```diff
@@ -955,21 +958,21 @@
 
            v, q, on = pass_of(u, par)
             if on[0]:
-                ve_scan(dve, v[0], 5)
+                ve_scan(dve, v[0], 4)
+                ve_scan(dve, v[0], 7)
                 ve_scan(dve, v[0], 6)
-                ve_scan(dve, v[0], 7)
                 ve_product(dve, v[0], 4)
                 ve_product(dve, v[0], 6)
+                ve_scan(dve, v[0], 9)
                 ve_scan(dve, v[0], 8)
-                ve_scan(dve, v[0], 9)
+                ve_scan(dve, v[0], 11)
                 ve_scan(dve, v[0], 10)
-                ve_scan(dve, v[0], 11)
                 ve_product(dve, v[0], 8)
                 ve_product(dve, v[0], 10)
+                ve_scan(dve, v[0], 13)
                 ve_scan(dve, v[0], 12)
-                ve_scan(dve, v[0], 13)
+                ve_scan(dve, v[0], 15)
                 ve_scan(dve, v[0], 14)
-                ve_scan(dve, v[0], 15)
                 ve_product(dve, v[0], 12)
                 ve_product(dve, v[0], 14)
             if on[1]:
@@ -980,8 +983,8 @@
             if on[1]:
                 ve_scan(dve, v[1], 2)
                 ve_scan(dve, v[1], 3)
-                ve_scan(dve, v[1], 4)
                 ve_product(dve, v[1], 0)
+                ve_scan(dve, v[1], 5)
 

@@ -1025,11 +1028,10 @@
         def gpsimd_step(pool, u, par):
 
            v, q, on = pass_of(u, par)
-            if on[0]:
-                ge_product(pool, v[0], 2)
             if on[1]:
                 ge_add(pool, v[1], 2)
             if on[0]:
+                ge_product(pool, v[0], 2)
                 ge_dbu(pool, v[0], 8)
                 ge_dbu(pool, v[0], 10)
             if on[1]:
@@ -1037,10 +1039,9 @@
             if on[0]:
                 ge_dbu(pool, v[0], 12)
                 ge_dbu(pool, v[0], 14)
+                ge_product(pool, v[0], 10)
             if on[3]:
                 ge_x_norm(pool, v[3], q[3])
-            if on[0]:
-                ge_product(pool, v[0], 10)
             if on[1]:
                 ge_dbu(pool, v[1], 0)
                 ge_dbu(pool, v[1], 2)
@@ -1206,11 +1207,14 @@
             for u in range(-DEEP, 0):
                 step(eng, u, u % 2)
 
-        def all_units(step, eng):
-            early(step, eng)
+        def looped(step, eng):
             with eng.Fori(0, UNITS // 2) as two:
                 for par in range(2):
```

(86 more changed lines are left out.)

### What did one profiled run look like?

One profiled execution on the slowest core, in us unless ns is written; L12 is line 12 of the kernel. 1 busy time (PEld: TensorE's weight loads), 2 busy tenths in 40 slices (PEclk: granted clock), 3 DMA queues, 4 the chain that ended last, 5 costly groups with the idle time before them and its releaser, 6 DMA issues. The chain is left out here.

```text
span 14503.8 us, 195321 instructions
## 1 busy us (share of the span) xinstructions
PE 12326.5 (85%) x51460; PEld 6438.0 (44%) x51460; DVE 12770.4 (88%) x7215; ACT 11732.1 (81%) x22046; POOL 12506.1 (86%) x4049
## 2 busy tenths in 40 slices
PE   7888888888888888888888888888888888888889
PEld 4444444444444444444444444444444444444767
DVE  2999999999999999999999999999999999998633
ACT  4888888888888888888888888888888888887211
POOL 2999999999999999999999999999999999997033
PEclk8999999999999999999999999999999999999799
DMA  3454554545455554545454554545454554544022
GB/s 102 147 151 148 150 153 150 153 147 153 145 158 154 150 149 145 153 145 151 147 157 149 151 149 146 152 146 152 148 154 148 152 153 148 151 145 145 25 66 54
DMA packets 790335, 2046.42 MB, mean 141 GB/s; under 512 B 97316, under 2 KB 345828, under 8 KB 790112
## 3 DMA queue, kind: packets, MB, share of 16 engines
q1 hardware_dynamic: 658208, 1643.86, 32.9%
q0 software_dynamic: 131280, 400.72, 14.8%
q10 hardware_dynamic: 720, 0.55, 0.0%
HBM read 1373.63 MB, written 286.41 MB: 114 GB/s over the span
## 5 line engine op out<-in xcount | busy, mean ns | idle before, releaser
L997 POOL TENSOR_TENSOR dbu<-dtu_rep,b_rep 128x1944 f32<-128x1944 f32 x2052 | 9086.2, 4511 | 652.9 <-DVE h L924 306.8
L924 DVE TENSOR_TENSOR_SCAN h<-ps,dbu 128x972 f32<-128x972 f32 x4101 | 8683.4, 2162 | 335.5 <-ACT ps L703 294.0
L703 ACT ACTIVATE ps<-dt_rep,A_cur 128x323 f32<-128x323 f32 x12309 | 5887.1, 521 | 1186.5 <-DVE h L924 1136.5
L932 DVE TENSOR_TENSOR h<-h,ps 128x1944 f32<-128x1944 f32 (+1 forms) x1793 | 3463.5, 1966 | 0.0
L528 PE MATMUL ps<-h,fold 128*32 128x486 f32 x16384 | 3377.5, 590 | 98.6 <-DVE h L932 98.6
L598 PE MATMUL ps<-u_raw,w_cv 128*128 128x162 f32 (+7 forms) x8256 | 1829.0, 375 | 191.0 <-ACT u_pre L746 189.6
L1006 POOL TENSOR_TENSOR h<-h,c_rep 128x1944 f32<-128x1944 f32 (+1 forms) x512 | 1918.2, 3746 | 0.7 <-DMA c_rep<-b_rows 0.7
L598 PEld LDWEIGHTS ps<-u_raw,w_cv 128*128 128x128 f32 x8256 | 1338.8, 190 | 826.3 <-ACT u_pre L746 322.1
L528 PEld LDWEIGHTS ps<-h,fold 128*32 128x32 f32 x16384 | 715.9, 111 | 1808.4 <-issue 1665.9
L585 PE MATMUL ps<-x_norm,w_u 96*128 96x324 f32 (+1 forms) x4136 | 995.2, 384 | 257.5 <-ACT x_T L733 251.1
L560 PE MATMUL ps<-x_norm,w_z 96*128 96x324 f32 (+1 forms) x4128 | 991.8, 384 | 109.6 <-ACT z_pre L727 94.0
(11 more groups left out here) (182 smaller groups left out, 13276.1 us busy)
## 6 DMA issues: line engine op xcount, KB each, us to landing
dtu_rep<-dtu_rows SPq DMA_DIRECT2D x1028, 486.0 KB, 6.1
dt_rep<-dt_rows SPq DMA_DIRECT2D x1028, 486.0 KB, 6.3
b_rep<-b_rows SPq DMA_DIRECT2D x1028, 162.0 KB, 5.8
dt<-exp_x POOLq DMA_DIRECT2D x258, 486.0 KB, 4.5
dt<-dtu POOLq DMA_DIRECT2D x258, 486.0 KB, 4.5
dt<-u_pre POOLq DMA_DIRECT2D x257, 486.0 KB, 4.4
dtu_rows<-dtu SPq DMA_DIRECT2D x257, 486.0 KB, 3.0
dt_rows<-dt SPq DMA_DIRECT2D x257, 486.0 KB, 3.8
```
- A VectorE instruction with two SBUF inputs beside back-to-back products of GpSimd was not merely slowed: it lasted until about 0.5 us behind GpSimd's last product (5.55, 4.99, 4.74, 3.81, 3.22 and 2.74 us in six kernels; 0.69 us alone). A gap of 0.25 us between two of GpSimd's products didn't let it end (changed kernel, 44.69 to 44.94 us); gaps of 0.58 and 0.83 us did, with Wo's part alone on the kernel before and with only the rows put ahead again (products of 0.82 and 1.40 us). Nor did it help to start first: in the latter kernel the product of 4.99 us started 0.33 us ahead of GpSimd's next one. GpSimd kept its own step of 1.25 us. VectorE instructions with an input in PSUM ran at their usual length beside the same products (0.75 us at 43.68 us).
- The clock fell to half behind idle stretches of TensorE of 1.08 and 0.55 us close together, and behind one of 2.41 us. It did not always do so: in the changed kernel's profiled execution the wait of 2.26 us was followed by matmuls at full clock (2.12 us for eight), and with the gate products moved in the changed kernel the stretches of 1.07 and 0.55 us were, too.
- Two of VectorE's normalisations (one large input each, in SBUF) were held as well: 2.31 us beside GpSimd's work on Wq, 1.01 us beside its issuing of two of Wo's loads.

Task statement:
If a line in the entries includes the word "were", copy that line out.

Exercise output:
- The clock fell to half behind idle stretches of TensorE of 1.08 and 0.55 us close together, and behind one of 2.41 us. It did not always do so: in the changed kernel's profiled execution the wait of 2.26 us was followed by matmuls at full clock (2.12 us for eight), and with the gate products moved in the changed kernel the stretches of 1.07 and 0.55 us were, too.
- Two of VectorE's normalisations (one large input each, in SBUF) were held as well: 2.31 us beside GpSimd's work on Wq, 1.01 us beside its issuing of two of Wo's loads.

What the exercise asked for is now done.